Practical reproducibility:
- Fix seeds with RNGManager(seed=S) and torch.manual_seed.
- Persist consolidated report (WL fingerprint, determinism signature, env device/dtype).
- Save genotype and checkpoints for exact regeneration.

### 9) Evaluation protocol & reproducibility bundle

- Protocol (checklist):
  - Dataset: fixed train/val/test splits; versioned dataset artifact or hash.
  - Seeds: RNGManager(seed=S) recorded; torch.manual_seed set for translator initialization; record RNG state signatures per context.
  - Environment: capture hardware (CPU/GPU model), device, dtype, OS, Python, library versions; freeze via requirements/lockfile.
  - Config: persist full generation/evolution/translation configs (JSON), including selection precision ε and WL iterations.
  - Training: fixed optimizer, LR schedule, batch sizes, epochs; early‑stopping criteria pre‑declared; gradient clipping (if any).
  - Reporting: metrics with mean±CI over N seeds (N≥5 recommended); report per‑seed too; include parameter/latency measurements for target device.
  - Multi‑objective: report full Pareto set, not only knee points; include parameter and latency budgets explicitly.
  - Ablations: rule subsets, no‑attention vs attention, no‑recurrent vs recurrent, single‑objective vs multi‑objective; report deltas and effect sizes.
  - Fairness/validity controls: identical data pipelines across compared methods; control training epochs and augmentation parity.
  - Threats to validity: data shift, leakage, hyperparameter bias, compute budget disparity, seed sensitivity; discuss each and mitigation.
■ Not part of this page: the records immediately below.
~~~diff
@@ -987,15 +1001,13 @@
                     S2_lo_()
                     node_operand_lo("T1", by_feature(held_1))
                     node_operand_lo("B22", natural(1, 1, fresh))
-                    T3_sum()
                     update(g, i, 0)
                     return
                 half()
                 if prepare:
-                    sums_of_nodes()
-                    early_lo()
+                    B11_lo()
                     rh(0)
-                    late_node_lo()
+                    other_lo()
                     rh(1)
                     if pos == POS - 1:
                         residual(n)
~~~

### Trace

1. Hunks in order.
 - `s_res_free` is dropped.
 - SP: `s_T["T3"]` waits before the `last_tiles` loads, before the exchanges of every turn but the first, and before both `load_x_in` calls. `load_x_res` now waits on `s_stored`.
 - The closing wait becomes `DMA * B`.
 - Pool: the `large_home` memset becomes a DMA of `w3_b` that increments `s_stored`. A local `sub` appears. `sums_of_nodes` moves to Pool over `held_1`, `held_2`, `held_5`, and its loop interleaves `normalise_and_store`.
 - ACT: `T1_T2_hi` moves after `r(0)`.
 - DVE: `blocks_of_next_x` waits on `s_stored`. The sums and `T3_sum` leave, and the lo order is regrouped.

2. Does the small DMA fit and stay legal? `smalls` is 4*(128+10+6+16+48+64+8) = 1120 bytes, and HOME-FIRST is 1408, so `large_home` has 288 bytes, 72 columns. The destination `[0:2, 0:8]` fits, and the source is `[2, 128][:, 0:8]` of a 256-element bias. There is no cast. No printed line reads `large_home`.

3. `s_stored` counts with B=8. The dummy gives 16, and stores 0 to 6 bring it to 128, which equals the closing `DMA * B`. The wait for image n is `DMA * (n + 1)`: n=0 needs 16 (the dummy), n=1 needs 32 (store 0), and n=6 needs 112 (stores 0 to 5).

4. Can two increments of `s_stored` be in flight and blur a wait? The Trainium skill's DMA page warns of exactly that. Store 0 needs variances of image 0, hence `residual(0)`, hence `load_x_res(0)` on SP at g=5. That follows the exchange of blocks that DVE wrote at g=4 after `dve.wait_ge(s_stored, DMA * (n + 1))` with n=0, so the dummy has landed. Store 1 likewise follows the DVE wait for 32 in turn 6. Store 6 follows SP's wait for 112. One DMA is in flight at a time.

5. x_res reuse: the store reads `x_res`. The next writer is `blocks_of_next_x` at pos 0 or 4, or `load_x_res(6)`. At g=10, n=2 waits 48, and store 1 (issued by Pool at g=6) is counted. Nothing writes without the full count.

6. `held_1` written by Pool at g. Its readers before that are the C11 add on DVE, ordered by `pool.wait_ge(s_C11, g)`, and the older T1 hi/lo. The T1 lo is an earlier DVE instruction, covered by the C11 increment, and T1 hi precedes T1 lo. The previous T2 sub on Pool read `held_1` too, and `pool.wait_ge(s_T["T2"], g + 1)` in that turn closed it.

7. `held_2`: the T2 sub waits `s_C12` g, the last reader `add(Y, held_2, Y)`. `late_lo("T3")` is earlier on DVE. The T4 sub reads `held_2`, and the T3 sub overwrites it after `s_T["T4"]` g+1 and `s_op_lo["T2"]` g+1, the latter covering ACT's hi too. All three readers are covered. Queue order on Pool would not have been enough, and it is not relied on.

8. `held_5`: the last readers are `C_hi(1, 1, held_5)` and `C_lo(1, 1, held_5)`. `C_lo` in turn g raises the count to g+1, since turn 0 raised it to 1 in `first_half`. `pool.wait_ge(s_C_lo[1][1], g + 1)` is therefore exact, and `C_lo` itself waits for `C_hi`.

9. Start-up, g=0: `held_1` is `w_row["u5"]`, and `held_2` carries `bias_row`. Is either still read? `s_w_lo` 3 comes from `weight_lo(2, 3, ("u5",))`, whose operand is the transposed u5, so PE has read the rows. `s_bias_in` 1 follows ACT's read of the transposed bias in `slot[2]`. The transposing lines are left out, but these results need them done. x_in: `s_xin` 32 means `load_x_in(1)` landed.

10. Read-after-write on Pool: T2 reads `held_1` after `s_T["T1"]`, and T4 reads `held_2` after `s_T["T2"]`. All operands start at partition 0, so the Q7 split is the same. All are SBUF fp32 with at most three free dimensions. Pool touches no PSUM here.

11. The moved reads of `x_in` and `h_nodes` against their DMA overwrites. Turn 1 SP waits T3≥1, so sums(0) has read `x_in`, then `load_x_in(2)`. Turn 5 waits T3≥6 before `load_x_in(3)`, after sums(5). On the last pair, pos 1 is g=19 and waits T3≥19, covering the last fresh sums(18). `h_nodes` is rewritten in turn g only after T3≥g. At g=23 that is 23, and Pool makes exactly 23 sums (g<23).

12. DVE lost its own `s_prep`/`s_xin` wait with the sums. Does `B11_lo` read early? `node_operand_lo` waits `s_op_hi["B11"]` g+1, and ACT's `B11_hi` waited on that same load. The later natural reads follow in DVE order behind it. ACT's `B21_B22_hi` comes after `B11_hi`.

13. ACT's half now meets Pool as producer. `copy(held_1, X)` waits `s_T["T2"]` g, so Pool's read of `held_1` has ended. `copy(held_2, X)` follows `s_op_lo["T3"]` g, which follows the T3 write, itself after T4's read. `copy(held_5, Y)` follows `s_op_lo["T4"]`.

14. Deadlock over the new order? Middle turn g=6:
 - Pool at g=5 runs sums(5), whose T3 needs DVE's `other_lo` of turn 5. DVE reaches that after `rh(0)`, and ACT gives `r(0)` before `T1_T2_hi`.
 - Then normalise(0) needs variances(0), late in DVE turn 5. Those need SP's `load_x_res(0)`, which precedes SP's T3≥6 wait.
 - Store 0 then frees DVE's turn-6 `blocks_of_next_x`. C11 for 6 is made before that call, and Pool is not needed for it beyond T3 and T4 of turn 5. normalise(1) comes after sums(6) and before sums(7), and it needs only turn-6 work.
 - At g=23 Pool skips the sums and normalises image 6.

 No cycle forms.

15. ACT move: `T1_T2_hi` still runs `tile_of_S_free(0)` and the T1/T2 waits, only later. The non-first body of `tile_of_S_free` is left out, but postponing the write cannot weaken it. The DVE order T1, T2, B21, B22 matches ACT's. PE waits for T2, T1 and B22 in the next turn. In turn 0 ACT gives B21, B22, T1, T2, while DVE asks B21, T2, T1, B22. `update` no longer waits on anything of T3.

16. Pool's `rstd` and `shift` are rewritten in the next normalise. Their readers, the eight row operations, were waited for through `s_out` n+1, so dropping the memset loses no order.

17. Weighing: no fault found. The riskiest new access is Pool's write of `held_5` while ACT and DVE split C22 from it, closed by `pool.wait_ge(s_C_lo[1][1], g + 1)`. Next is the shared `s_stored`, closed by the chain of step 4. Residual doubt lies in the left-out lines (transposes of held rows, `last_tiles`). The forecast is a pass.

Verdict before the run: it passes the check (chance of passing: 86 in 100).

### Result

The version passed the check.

- Artifact evaluation readiness (for academic venues):
  - Code: repository snapshot with commit hash; scripts to regenerate results end‑to‑end (e.g., `repro_bundles/.../run.py`).
  - Data: download scripts with checksums; legal/licensing notes for datasets.
  - Environment: lockfile (pip/conda/uv) and minimal Dockerfile or container recipe.
  - Seeds & configs: exact seeds, configs, and RNG context signatures stored with results.
  - Reports: consolidated report including WL fingerprint, determinism signature, env; CI gate that compares signatures to a golden run.
  - Instructions: step‑by‑step README to reproduce tables/figures; expected runtimes and hardware notes; troubleshooting.
  - Licensing: clear statement (Non‑Commercial baseline; commercial licensing requires agreement).

- Bundle contents (example):
  - best_genotype.pkl, evolution checkpoints, WL fingerprint, determinism signature, environment summary,
    per‑seed metrics, and trained weights (.pth as applicable); plus scripts/notebooks to re‑create figures/tables.

Academic visual — Transaction vs. validation (sequence)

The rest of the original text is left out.